而且非要自己開|車,讓我坐副駕駛。我問為什麼,他也不解釋。
行吧,他幫了我們這麼大忙,我又才誤會他,就順著他點。
“你今天勞苦功高,全世界都哄著你。”我說。他嘴角彎彎。
沒進市區時,他停在一家叫“森林倒影”的餐廳前面。餐廳原本也裝修高階,只是現在窗玻璃碎掉了,招牌也歪了,裡面有一些人在忙碌。
“陪我吃晚餐。”他說。
才下午四點,中午沒吃飯,我也確實餓了。
“為了感謝,這頓我請你吧。”我說。
“不,你今天要陪我,”他固執道,“直到我送你回家之前的這幾個小時,你是屬於我的。”
這話讓我皺起了眉頭,他苦笑解釋道:“你知道我沒有別的意思。”說著把手臂伸到我面前,我不想再糾纏他的用詞,只把手指輕輕搭在他臂彎。
進了餐廳裡,才發現裡面忙碌的人是在收拾東西準備離開。一個四十多歲的苗條女人迎上來:“對不起舍倫堡先生,我們今天已經不做生意了。”
“沒關系。”我趕緊說。
舍倫堡看我聽到飯店“不做生意”如釋重負的樣子,神色不悅。
“我知道您最近喜歡我們這裡的菜,經常光顧。但現在局勢如此,我們也不得不關門逃難去了。”
“遺憾。”舍倫堡低聲道。
“沒辦法,”老闆娘默了一會,“我丈夫最近也被徵兵去了人民沖鋒隊,幾個女招待也離開了柏林。我帶著一個侄女和一個小兒子,實在支撐不下去。”
舍倫堡點了點頭,放下一百帝國馬克。

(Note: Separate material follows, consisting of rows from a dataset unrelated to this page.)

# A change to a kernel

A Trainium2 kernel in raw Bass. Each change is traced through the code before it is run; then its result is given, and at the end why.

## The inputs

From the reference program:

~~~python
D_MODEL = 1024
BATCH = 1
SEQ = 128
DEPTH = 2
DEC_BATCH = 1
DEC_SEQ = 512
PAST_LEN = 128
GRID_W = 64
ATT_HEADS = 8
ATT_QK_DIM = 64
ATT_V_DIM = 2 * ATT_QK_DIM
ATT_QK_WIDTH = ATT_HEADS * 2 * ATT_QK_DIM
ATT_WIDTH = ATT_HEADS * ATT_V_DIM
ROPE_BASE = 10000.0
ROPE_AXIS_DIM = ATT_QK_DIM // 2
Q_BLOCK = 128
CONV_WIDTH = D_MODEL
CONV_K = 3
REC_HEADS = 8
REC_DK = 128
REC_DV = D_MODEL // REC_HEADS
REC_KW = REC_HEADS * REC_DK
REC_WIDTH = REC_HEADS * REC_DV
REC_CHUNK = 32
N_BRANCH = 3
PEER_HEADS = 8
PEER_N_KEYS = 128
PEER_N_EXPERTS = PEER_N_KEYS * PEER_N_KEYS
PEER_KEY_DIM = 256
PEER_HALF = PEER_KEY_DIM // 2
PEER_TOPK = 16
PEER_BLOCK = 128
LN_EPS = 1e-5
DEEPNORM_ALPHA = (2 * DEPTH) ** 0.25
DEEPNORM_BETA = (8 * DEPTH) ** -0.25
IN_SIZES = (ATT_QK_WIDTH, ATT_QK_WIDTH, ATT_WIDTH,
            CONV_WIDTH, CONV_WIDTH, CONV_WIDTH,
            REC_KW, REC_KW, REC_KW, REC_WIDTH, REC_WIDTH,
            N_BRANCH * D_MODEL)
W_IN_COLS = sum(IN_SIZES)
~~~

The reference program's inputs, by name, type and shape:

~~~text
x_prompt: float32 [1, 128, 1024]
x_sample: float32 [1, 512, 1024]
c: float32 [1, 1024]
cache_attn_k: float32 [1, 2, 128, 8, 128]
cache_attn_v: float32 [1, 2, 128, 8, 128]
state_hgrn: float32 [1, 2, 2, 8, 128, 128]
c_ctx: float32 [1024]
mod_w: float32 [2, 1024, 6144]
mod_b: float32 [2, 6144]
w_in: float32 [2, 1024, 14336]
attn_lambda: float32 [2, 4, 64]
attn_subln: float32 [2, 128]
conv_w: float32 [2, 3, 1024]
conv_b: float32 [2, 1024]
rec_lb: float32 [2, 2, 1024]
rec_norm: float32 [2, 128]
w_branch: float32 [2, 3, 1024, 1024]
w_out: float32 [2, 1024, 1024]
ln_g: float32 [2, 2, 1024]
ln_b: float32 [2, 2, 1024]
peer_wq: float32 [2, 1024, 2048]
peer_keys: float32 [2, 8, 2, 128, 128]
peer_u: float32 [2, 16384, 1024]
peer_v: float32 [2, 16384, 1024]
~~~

已經出了門,老闆娘硬是用紙盒託著,給我塞了兩塊她說是自己烤的熱熱的蘋果餡餅。
“你也可以離開柏林了,西貝爾,”舍倫堡在車上說,“希拇萊先生已經同意,他還問了你是不是要回維也納。”
“不,我——去海德堡。”我還是承認道。
“我知道,你們在那買了房子,”他說,“我也要走了,明天。”
“你要離開德國?”我一驚,“和談的事竟然成功了嗎?”
“不,沒有談妥,”他說,“我最近都要忙這件事,可能要多次出國,但我知道希望不大。但我還是要去,我不想輕易認輸,隨便放棄。”
“那就去,”我說,“明天的日子在占星上沒有不利。”
“‘不利’並不代表成功,對嗎?我觀察到你向希拇萊提到和談時,只是說釋放集|中|營犯人,從來沒有說和談成功我們會如何。後來我想,你知道一些未來,所以清楚這些事的結果。”

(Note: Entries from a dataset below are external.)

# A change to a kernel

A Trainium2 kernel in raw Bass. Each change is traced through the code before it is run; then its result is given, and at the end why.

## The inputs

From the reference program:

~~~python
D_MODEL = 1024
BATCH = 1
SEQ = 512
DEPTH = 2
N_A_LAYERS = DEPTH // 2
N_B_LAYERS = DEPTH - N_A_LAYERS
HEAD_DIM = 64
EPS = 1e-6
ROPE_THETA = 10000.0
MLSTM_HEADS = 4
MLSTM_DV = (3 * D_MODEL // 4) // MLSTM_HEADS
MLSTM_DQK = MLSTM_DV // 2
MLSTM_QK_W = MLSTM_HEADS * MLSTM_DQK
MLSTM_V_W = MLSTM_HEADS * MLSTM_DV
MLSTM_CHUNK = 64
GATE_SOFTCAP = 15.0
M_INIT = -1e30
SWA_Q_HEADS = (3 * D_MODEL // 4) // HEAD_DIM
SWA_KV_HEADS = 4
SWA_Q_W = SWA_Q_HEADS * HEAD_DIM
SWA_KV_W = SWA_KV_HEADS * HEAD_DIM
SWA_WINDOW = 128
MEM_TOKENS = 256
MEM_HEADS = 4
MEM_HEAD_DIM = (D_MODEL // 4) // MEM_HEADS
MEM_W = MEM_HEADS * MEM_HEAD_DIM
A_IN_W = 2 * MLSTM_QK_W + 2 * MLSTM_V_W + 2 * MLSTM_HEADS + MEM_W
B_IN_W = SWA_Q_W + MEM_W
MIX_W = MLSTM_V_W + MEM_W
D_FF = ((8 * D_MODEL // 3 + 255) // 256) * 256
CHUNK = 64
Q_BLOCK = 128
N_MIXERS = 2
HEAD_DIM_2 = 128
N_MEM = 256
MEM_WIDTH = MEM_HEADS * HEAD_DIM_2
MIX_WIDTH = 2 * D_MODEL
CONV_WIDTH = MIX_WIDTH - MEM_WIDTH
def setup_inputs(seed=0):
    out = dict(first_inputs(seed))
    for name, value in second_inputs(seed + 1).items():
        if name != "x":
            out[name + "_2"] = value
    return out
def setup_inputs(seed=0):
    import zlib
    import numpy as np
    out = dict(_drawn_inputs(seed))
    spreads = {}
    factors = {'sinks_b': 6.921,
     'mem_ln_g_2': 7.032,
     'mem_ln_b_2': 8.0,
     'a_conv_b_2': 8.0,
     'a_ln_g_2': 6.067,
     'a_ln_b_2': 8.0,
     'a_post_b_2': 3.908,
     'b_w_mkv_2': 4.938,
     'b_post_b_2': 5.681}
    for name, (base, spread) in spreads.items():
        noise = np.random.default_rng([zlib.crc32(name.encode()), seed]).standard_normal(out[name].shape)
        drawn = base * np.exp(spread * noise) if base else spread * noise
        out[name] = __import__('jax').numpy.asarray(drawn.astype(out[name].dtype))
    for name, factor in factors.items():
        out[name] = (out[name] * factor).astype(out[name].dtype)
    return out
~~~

他非常敏銳,我一直隱瞞的點他也看到了,也許看在大家分離在即的份上,他說得也很坦誠,所以我也直接回答:
“我看你那麼努力敦促和談,不想打擊你。但你也不要以我說的未來為準,有想法還是要去做。人生在世,有時不是為了結果,而是體驗必經的過程。”
“我正是這樣想的,你還真瞭解我,是不是。”他柔和地望我一眼。
“我的工作就是了解別人呀。”我說,他柔和的目光收了回去。
“我帶你最後看一眼這個城市吧。”他打了一把方向,車子轉了彎。
我們經過許多廢墟中還聳立著的建築。
經過了勃蘭登堡門,到了歌劇院。“我們在這看過《科佩裡婭》,”他說,“你戴著我送的珍珠耳環。”
是的,我望向那蕭瑟的大門臺階,1944年的7月底,阿爾伯特因720事件被捕,從這裡經過,我站在臺階上哭泣過。

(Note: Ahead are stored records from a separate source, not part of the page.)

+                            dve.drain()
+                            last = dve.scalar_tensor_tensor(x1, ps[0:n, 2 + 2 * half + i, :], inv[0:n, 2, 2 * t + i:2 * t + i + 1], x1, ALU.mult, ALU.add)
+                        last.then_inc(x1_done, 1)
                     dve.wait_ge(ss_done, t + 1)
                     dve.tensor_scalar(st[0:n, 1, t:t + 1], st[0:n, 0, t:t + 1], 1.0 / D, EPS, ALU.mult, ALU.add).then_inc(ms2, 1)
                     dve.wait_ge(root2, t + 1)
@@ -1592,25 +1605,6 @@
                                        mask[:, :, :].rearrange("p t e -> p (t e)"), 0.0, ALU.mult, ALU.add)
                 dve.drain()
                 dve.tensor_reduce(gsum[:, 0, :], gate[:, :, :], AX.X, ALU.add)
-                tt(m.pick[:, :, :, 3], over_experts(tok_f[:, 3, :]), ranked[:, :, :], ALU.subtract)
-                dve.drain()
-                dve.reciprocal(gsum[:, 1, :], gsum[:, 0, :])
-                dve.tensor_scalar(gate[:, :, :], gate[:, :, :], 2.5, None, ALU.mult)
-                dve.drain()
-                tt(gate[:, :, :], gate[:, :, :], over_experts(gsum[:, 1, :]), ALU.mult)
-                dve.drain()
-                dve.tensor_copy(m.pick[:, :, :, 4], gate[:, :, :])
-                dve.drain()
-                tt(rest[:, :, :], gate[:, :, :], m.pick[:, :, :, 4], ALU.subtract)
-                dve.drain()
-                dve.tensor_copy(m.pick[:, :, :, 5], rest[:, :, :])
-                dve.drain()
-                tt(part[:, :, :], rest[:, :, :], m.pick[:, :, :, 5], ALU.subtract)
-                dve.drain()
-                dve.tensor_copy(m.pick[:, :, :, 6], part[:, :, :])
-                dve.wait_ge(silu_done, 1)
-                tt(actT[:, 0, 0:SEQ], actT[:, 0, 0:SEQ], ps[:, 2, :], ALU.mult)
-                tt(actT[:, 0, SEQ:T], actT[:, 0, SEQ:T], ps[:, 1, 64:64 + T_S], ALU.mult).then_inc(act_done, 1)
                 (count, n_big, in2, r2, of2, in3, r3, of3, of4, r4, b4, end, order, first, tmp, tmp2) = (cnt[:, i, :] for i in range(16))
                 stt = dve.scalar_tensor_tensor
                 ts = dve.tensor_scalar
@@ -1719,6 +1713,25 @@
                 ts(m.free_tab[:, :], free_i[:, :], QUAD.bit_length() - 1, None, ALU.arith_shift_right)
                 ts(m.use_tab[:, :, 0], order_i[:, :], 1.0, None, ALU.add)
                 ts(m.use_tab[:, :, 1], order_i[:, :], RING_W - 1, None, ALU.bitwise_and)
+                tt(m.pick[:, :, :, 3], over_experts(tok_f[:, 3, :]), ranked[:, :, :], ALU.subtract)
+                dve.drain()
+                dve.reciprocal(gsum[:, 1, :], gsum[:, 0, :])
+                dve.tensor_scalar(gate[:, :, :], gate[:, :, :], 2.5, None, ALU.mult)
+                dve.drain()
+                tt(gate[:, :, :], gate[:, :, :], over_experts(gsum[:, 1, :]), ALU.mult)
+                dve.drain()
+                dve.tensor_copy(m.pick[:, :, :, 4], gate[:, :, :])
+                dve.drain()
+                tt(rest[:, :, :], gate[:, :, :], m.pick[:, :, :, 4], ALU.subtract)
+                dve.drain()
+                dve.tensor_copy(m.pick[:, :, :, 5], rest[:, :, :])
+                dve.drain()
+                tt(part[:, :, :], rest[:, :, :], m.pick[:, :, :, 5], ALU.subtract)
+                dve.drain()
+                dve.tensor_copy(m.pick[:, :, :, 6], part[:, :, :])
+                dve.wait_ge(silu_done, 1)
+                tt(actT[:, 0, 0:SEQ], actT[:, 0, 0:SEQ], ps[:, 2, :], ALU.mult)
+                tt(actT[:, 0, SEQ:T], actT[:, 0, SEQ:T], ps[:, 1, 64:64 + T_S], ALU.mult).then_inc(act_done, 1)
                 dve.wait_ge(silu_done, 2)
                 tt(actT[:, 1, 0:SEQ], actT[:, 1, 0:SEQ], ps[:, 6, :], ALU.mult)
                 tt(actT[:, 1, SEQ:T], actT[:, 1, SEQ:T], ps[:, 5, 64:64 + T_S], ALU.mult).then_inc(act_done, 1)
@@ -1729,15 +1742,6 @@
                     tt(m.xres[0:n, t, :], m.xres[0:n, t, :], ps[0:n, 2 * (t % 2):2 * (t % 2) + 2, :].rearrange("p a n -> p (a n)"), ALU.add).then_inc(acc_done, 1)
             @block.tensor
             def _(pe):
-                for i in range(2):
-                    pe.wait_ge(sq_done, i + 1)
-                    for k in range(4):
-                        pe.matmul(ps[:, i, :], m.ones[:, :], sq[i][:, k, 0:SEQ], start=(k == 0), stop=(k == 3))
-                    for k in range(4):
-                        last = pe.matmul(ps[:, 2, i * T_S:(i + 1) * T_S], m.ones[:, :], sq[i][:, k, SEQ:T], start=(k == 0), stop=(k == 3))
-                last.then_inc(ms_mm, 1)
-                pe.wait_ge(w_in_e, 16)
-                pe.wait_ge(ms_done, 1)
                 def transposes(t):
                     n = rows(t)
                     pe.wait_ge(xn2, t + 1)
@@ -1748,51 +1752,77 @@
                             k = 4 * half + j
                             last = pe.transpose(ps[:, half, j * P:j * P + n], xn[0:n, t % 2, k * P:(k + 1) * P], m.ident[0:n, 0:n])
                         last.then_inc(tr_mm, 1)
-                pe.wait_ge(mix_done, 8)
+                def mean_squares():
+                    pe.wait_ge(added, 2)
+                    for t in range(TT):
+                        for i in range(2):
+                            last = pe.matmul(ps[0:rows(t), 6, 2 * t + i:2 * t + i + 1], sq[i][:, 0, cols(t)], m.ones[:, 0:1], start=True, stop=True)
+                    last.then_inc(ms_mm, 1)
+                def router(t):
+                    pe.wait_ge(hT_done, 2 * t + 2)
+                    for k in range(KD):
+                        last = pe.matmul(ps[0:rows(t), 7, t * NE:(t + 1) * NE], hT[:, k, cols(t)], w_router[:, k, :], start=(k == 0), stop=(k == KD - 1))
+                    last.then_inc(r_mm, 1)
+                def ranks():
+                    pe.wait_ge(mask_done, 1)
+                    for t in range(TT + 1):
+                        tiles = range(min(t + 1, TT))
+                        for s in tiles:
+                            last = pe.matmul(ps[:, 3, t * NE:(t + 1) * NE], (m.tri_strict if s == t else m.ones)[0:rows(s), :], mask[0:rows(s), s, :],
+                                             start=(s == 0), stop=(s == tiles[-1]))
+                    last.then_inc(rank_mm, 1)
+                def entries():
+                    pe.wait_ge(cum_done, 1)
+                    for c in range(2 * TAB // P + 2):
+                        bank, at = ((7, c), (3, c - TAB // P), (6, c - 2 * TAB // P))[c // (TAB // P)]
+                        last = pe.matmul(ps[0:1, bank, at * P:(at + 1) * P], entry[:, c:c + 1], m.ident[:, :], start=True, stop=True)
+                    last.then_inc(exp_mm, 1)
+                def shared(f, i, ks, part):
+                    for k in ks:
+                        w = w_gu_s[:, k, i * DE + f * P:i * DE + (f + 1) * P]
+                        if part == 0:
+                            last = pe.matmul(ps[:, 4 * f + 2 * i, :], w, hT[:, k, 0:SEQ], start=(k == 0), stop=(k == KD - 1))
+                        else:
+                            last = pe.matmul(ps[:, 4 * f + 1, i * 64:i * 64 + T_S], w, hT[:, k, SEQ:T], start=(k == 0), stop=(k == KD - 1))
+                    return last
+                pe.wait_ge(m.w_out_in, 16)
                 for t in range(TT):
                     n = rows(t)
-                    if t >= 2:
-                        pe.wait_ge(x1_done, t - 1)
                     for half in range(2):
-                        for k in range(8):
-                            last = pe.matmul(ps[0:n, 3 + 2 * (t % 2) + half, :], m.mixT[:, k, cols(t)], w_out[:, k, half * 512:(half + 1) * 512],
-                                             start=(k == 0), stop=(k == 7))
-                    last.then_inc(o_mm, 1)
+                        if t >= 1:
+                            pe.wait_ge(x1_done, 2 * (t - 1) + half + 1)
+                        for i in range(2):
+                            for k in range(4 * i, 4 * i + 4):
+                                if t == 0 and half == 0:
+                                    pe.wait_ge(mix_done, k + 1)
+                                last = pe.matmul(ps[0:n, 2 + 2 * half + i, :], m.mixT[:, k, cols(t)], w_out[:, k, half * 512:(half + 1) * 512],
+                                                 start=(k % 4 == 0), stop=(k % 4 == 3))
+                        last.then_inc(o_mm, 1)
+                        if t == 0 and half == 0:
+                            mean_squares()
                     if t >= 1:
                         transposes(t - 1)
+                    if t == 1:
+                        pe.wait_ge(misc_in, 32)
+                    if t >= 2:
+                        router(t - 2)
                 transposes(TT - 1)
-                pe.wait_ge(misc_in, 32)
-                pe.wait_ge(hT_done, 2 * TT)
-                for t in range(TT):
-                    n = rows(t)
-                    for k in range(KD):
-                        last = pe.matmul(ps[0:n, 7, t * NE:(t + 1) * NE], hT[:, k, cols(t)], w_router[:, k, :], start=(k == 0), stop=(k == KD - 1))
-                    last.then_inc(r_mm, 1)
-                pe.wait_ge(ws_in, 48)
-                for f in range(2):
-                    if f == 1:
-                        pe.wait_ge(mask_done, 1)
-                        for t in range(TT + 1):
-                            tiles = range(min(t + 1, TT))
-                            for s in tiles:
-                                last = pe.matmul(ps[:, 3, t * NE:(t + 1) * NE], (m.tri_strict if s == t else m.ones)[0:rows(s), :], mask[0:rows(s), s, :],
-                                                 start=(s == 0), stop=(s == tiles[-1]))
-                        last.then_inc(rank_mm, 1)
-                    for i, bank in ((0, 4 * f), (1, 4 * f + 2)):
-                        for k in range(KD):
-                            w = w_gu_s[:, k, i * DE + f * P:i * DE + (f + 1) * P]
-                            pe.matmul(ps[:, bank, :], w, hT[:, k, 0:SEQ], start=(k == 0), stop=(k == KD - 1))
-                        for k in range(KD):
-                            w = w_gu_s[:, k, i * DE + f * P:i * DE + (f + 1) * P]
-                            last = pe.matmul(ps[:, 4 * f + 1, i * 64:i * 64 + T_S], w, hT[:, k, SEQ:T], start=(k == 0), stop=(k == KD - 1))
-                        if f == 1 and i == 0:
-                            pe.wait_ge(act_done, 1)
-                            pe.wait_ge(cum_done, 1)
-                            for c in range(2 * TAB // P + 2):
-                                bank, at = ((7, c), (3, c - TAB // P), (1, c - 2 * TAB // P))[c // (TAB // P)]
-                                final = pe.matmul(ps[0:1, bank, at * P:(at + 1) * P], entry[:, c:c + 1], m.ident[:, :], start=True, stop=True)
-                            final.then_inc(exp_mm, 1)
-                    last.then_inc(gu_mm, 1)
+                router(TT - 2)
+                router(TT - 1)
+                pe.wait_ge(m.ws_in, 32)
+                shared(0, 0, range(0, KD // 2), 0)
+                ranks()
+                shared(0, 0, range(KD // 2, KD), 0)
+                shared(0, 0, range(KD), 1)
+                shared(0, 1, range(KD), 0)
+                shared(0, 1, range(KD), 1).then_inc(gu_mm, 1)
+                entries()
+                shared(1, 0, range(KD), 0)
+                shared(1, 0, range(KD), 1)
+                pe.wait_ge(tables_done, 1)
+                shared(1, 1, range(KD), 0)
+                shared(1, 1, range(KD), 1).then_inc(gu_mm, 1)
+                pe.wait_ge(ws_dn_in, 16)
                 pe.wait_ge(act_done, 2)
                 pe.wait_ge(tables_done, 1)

到了一個不起眼的美術館:“這裡舉行過‘墮|落藝術展’,還記得嗎?我在你身後聽你和女同學談論藝術和心理。”沒錯,現在想來米婭當時非要看展,是為了去偶遇海因裡希,他們之間從最初開始,就是海因裡希在利用她。
在柏林大學門口:“有一次我到過你們學校,但沒去教室找你。不過我知道你當時在哪裡上課。”對,那個校門口,阿爾伯特曾經拿著玫瑰花和我的信在這裡等我放學。他還踢壞了我們的催眠室的門鎖。還有,萊溫教授去世後我們在他窗外放的那些紀念所用的紙張和作業。
在威廉大街,路過安全域性門口:“這裡你來過太多次了,以後大概都不需要再來。”在這裡發生了太多事,我第一次被審訊時頭部撞傷,索芙特夫人被捕,我藏傳單的油畫被沒收,還有阿爾伯特被捕後在這裡受到審訊。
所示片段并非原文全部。